> _Required work_
Count how many lines of the data include "gcross". The answer is that number and nothing else.

> _Task data_
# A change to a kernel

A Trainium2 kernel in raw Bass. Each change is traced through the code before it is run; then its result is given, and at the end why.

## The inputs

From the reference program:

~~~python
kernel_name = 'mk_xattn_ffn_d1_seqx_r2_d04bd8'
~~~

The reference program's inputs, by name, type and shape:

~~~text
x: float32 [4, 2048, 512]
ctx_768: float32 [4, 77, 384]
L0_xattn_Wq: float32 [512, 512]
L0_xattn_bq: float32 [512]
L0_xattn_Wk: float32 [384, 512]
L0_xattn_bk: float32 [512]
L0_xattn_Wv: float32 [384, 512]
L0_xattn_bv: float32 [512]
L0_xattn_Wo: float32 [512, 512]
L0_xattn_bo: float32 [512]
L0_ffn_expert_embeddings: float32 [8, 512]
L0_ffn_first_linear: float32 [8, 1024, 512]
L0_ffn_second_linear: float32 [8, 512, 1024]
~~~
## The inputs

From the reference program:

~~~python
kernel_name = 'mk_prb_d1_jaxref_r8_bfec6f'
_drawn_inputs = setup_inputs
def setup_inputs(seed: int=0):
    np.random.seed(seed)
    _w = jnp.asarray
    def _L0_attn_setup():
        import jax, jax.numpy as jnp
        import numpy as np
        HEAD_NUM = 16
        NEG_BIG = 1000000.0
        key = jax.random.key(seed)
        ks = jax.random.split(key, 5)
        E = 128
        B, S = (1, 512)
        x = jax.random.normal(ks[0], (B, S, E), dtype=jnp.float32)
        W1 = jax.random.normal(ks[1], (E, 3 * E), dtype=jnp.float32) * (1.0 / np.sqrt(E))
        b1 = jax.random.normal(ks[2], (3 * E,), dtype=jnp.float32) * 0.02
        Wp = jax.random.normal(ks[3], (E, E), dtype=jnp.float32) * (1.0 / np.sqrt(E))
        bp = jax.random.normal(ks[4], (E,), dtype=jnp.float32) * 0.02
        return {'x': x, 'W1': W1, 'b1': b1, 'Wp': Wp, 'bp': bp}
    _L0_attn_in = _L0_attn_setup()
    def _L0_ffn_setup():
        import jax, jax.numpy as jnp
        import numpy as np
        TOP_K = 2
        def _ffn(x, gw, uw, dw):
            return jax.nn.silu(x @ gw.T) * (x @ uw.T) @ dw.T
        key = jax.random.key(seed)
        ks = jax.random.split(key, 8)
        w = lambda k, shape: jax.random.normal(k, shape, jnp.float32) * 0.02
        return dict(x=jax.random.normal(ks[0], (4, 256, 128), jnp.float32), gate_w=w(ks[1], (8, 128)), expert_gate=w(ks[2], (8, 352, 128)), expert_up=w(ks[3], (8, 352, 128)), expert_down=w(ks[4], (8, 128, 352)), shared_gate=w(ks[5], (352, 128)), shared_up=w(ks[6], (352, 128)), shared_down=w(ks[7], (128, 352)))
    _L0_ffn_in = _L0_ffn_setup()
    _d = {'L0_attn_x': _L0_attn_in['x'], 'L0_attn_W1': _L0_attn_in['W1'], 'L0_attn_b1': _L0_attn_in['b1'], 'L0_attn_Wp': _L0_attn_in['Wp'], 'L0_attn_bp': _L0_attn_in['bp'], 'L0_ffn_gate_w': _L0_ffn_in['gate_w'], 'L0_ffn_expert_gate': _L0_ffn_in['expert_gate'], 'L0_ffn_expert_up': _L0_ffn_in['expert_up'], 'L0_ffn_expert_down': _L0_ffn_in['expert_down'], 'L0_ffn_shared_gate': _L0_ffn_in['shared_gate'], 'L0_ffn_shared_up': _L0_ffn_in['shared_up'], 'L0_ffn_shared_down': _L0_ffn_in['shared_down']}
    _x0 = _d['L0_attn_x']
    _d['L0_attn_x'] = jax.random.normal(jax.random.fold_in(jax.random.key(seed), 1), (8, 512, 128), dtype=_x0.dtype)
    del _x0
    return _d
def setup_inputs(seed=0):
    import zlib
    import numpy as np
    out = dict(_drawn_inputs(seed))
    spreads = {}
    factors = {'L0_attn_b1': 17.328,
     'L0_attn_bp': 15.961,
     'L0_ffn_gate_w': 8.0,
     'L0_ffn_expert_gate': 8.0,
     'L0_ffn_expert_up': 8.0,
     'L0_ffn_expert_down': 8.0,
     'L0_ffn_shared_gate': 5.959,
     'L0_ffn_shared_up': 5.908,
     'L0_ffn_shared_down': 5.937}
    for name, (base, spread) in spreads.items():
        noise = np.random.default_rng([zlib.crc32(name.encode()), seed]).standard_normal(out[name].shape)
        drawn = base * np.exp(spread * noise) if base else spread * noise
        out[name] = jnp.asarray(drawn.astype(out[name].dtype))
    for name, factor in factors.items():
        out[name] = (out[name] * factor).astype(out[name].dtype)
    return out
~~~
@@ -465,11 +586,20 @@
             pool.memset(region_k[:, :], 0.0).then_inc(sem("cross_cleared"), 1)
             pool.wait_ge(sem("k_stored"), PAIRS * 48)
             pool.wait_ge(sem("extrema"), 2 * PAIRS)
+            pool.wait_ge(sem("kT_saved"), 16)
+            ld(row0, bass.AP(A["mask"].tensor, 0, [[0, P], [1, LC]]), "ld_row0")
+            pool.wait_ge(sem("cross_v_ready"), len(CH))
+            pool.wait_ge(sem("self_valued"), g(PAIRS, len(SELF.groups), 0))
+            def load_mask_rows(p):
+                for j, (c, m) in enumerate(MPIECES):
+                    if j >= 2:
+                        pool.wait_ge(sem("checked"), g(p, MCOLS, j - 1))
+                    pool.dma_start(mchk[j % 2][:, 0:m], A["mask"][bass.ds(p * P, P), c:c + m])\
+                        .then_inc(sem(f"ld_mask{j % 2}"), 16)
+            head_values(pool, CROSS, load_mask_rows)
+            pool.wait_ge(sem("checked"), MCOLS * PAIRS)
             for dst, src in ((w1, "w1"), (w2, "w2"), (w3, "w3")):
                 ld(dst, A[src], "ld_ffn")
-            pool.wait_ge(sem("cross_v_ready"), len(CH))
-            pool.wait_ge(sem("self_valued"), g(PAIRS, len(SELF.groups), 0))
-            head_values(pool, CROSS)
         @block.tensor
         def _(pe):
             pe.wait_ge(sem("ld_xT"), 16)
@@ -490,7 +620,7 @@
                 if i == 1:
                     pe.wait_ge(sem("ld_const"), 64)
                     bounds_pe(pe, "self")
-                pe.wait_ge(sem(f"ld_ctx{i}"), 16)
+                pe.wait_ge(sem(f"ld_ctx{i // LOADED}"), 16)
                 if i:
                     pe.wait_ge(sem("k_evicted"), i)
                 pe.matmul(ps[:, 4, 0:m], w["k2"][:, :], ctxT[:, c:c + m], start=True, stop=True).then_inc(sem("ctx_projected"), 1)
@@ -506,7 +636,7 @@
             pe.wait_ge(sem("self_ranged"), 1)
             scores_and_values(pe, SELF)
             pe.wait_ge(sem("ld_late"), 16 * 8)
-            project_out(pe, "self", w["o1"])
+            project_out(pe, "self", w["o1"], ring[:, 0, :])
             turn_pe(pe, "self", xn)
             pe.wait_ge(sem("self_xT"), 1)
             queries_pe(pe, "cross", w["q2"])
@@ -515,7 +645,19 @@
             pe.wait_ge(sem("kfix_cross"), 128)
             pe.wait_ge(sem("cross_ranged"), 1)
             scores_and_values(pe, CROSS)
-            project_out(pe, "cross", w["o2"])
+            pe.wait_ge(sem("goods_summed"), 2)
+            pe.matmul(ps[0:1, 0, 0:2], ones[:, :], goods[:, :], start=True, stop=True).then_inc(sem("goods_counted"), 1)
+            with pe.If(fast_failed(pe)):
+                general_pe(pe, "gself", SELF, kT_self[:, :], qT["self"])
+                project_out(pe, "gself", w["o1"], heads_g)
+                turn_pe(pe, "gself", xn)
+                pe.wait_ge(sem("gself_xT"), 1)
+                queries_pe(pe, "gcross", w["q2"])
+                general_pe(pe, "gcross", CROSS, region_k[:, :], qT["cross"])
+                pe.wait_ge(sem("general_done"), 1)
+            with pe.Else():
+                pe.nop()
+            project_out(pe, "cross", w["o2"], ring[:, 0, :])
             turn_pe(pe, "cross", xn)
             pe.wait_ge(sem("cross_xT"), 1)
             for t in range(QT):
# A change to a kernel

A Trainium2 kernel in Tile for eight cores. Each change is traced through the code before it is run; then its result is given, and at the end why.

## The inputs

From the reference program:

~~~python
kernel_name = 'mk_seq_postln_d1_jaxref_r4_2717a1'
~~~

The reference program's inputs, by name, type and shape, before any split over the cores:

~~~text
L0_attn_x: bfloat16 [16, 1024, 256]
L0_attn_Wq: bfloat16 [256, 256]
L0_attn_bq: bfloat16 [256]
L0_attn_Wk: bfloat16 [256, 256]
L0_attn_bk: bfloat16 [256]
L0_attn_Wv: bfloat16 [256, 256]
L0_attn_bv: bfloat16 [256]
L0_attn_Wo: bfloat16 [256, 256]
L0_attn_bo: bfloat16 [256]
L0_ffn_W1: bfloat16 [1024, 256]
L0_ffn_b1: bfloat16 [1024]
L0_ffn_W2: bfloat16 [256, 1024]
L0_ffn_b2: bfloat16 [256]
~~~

> _Solution for this task_
2